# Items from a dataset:
━━━━━━━━━━━━━━━━━━━━

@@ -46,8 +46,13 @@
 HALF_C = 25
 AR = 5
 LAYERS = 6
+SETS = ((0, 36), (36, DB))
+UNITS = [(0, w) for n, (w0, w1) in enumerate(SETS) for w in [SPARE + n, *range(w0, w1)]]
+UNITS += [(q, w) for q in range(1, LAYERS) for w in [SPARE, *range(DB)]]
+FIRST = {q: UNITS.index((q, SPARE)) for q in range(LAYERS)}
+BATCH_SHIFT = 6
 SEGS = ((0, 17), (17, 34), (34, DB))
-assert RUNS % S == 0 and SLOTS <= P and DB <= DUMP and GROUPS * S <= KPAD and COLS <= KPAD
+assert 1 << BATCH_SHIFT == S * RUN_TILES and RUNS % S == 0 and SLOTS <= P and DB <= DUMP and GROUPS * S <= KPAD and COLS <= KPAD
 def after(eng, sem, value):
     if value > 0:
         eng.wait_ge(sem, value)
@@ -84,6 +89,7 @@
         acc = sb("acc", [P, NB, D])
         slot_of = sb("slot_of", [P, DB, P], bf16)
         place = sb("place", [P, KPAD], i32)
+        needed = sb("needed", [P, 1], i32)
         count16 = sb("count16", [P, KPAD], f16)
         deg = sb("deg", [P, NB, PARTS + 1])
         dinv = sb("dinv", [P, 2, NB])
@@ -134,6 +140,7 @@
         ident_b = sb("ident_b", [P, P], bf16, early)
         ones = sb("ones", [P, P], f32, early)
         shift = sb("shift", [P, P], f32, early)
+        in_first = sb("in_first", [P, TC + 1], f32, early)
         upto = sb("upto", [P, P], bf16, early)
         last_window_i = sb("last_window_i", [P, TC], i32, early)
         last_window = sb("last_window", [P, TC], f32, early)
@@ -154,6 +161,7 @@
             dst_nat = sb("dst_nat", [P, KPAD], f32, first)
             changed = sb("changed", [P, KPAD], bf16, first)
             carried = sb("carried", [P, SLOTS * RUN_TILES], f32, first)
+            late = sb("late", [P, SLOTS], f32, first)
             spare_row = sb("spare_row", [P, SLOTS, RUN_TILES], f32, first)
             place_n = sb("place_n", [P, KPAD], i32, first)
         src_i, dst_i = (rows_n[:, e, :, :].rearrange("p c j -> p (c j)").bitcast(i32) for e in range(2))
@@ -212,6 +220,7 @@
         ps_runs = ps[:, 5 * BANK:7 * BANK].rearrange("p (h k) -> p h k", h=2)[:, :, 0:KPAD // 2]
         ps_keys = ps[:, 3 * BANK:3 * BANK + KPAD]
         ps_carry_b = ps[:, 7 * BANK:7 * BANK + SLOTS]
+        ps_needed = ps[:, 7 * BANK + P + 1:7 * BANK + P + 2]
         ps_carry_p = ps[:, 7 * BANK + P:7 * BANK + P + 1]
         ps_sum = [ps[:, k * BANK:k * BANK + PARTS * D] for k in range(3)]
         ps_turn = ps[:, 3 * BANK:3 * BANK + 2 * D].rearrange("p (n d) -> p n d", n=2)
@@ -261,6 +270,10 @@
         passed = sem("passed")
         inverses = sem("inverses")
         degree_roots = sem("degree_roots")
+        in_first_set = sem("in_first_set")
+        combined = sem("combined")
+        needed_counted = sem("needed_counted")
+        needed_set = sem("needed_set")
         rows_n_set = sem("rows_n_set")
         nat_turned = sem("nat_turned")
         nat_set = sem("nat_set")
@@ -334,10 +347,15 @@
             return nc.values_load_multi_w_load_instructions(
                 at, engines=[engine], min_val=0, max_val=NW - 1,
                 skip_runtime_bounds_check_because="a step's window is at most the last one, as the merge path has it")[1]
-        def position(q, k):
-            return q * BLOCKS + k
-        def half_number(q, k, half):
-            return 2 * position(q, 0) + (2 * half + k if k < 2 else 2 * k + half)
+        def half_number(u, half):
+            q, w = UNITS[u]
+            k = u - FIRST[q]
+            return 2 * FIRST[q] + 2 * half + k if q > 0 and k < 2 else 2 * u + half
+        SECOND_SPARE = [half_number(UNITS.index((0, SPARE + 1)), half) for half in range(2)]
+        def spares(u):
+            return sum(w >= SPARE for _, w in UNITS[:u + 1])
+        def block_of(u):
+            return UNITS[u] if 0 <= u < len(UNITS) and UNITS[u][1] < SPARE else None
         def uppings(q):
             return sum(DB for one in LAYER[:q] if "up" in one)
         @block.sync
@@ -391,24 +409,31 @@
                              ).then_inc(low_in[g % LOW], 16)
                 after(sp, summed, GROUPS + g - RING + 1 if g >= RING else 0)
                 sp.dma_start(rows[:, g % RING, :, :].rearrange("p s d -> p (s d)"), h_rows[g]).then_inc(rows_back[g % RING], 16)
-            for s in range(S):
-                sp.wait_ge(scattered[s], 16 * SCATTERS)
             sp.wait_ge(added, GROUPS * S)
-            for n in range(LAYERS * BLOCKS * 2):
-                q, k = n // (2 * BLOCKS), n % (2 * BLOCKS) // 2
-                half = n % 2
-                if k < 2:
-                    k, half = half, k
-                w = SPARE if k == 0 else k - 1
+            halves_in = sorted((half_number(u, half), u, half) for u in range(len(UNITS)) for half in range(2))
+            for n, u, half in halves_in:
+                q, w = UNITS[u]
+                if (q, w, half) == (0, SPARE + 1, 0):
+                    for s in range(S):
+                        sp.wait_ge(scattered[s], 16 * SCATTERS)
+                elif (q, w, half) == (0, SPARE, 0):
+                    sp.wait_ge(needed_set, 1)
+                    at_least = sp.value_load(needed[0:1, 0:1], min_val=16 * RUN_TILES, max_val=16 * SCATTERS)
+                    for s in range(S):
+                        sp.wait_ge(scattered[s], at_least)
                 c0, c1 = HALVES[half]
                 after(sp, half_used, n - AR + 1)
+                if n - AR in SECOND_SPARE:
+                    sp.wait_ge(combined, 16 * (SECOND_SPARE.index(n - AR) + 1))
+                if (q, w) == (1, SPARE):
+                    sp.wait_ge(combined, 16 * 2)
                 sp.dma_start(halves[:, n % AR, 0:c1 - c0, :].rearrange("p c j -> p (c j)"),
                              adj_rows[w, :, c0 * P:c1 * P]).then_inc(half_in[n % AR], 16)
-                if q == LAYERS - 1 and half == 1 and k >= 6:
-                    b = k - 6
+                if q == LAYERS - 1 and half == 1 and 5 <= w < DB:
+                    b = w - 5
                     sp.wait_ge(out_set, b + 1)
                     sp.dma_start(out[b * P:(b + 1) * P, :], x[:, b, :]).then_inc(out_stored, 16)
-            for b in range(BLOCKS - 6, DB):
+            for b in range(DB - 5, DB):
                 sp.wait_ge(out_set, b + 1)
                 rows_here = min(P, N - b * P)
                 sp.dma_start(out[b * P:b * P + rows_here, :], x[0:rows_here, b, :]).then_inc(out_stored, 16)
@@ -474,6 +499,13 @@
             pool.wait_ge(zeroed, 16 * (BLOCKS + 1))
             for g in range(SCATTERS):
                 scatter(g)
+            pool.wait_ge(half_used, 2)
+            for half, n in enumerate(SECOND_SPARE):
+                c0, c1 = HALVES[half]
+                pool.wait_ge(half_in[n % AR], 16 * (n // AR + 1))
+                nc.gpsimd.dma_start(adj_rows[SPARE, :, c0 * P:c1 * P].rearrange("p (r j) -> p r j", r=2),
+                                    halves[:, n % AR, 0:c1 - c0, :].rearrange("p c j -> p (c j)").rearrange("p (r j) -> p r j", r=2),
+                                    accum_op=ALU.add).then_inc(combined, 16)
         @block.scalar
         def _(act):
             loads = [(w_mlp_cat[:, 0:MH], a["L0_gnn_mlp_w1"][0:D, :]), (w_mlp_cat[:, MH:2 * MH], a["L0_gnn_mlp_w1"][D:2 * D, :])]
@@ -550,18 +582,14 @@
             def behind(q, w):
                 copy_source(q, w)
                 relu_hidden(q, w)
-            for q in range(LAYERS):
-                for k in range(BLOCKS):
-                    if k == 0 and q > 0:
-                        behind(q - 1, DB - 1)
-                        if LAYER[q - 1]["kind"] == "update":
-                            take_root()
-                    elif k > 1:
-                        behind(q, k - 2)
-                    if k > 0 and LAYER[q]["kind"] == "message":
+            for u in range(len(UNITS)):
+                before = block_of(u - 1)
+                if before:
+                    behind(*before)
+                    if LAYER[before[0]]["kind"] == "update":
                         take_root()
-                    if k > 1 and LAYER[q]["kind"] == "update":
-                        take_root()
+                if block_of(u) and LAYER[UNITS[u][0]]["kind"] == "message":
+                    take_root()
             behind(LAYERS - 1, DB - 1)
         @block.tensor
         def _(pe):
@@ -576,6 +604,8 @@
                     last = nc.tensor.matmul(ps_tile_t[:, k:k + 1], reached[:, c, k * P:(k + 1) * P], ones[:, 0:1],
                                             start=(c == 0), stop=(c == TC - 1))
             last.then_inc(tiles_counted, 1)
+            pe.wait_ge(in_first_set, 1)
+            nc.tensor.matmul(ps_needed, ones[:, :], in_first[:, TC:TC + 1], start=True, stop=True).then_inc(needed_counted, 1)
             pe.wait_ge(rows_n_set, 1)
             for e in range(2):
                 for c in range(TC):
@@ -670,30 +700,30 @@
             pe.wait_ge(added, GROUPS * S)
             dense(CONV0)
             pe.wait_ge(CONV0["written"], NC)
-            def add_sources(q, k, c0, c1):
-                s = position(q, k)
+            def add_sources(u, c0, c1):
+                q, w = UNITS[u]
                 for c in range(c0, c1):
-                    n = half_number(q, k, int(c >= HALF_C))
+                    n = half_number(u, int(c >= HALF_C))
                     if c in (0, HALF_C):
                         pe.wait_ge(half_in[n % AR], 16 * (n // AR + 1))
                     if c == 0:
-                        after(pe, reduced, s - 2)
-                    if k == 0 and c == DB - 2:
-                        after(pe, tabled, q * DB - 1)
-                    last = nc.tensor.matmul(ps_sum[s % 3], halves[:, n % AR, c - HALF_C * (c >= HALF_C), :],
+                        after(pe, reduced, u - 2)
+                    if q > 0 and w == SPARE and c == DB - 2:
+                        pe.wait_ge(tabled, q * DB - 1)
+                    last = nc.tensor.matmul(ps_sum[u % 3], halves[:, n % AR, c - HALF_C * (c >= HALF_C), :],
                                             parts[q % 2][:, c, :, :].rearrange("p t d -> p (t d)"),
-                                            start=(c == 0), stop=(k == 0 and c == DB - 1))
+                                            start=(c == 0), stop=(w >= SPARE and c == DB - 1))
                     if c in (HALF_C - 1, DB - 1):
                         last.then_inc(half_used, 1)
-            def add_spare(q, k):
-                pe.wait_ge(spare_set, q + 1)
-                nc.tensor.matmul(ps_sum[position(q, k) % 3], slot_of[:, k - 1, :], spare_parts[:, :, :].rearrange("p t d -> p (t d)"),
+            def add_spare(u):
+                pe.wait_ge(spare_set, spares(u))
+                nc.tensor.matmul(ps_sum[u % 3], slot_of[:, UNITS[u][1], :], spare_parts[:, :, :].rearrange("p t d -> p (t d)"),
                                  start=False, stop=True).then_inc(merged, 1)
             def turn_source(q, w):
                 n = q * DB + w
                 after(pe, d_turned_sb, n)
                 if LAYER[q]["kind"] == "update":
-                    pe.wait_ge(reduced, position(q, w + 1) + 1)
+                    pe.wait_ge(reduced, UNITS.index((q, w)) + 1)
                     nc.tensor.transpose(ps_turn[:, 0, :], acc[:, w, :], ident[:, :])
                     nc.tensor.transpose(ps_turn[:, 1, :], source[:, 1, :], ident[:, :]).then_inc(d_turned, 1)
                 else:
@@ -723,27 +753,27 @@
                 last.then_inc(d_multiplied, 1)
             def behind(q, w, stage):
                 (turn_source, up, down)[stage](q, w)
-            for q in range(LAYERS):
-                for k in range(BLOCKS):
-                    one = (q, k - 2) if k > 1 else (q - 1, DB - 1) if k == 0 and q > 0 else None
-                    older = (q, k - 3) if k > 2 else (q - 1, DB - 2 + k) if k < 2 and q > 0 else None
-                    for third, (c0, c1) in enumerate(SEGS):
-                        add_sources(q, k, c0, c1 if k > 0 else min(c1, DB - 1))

━━━━━━━━━━━━━━━━━━━━

# EXERCISE:
Copy all lines of the preceding data that hold the word "True".

# ANSWER SECTION:
+            nc.tensor.matmul(ps_needed, ones[:, :], in_first[:, TC:TC + 1], start=True, stop=True).then_inc(needed_counted, 1)
                                  start=False, stop=True).then_inc(merged, 1)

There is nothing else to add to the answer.